Smile blank, o disco de estreia, já espalha brasa para o lado do New Order em Walk with me, bastante associável a discos do grupo como Republic, de 1993 – muito embora a voz de Sondre seja bem grave. Seu vocal ganha mais força (e agudos dosados) no synthrock caseiro de Yamaha 237, que tem lembranças de The Killers e Duran Duran. E soa como algo das profundezas na dance music leve de Don’t bring me down, e em You stay away, que faz lembrar algo entre Smiths e Talk Talk.

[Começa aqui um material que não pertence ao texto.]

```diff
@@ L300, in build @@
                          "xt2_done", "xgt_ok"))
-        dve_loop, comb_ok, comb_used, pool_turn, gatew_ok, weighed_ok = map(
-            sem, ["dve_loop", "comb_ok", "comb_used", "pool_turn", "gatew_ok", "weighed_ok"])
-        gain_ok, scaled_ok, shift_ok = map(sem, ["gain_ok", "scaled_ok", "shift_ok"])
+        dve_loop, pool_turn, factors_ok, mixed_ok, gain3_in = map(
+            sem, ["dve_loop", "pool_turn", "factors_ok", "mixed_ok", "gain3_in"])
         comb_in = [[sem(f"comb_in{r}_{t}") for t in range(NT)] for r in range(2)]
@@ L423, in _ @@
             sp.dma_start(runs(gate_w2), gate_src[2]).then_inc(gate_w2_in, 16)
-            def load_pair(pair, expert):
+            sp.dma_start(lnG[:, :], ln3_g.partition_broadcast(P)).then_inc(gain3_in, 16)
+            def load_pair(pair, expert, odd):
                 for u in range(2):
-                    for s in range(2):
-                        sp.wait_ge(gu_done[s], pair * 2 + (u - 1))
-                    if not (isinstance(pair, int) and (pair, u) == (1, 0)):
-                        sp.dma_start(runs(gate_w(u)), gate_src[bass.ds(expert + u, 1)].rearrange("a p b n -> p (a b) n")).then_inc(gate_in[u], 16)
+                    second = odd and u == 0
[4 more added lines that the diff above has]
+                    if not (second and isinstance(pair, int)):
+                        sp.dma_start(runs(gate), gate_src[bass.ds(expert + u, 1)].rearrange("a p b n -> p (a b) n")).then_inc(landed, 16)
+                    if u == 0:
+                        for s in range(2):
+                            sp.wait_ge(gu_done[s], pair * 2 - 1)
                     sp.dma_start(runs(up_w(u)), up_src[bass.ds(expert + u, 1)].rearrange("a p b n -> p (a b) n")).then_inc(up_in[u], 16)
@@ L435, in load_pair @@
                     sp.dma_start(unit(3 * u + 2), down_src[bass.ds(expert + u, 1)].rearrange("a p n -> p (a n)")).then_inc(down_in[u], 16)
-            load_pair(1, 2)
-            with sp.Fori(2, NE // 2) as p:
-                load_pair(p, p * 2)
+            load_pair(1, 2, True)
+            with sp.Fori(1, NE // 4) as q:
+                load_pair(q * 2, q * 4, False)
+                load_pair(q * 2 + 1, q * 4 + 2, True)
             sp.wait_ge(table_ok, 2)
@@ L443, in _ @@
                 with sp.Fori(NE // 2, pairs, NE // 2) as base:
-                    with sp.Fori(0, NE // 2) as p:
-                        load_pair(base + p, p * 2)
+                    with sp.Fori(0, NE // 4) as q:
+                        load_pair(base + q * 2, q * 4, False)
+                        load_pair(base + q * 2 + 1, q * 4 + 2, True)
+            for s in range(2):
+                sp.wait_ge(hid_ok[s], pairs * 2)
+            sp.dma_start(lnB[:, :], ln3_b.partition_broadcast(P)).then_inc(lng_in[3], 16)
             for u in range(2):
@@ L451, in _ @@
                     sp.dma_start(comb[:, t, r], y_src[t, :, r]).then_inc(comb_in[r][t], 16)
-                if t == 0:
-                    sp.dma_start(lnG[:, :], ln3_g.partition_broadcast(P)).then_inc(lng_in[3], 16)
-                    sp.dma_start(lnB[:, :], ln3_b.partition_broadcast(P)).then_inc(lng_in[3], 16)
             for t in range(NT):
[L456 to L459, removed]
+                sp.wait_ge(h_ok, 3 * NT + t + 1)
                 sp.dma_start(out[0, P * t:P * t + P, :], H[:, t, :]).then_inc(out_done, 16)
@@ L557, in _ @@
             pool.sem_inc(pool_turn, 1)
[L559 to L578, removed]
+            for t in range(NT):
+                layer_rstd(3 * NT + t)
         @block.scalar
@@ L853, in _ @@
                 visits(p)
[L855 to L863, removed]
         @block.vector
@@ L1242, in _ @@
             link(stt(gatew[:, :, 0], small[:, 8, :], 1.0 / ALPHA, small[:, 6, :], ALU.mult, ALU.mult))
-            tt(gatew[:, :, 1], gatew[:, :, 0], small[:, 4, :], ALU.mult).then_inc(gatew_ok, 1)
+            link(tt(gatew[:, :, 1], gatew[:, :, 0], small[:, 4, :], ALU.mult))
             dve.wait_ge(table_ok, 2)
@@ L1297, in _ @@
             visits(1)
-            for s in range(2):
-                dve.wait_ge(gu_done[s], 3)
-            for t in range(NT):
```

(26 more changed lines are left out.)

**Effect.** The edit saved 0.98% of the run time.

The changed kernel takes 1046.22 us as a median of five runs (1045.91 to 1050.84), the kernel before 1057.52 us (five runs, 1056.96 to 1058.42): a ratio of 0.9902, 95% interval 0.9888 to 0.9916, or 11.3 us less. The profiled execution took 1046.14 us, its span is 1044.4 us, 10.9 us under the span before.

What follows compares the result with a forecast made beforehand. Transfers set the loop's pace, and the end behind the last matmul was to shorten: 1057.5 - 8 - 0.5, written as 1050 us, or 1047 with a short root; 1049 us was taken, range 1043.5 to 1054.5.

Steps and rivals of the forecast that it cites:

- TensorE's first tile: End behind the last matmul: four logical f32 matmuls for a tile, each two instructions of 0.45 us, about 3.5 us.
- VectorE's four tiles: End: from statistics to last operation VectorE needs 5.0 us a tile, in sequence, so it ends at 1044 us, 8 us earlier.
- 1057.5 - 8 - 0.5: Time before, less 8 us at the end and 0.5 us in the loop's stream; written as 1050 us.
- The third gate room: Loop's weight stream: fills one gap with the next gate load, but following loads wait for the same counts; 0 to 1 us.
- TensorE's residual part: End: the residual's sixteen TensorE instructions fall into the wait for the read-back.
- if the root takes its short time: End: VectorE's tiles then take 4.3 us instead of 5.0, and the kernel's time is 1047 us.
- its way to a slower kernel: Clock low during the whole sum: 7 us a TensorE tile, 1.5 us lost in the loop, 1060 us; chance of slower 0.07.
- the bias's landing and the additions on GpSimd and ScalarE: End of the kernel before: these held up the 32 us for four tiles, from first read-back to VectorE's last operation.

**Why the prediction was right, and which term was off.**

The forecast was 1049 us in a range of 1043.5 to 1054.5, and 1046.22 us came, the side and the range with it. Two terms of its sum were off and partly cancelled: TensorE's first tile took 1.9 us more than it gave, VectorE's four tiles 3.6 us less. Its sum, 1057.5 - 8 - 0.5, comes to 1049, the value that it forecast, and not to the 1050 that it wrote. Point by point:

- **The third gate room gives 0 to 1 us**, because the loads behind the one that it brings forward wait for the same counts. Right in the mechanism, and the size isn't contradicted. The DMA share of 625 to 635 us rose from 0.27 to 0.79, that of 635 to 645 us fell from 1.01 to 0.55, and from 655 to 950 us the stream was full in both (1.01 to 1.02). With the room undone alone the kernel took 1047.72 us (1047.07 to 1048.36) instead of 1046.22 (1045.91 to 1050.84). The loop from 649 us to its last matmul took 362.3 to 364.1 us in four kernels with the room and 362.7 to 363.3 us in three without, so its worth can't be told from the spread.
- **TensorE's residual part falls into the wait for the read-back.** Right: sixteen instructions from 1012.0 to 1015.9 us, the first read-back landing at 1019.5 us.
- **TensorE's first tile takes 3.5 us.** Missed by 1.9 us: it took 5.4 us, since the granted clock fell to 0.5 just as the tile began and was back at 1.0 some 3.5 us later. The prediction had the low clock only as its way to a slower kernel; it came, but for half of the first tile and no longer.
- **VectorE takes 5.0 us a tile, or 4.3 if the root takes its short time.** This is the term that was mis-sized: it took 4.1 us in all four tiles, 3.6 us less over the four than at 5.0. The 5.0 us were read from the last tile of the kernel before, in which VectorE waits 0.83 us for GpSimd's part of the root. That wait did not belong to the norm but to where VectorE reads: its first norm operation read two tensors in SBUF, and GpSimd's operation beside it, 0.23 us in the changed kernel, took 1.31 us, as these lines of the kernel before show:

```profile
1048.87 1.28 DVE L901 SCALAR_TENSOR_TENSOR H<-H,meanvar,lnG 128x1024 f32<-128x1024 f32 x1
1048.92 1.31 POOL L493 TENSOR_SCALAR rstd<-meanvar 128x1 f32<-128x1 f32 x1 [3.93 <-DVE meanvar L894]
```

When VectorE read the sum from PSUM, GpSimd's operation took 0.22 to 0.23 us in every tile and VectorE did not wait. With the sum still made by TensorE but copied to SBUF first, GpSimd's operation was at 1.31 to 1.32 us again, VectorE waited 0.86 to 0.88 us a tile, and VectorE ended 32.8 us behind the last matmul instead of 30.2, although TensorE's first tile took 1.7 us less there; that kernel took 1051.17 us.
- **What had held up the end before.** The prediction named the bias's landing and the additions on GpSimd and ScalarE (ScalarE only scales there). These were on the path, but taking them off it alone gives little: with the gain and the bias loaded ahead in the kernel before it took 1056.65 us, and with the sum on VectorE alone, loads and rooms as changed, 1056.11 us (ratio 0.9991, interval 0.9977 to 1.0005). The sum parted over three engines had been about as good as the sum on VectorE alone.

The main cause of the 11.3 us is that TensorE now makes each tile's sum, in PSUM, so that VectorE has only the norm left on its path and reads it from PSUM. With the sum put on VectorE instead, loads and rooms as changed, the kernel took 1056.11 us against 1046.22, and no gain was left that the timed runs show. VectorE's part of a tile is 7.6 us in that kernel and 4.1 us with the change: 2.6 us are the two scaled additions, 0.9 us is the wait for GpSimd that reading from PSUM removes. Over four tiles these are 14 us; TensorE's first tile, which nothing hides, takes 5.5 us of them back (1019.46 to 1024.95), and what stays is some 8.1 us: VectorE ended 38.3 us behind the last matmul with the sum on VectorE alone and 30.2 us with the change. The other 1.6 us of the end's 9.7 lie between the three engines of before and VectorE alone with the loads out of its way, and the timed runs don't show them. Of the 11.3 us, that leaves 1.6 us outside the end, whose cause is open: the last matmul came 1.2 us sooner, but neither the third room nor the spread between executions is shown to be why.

  • Ouvimos: Feira Popular – Feira Popular (EP)

Musicalmente, Smile blank tem também coisas mais próximas do indie rock anos 2000, como a suingada Let me know. Já Heartbreak all over again e Things to make it true unem power pop e rock sessentista com muitas bandas dos anos 1970/1980 fizeram (Pretenders, The Cars etc), enquanto a faixa-título explora a vibe melódica do pós-punk gótico, com vocais que curiosamente lembram uma mescla de Morrissey e Jim Morrison, se é que é possível. O mesmo clima rola em Too dramatic, too paralyzed, pós-punk que encerra o disco lembrando até mais a carreira solo do ex-cantor dos Smiths.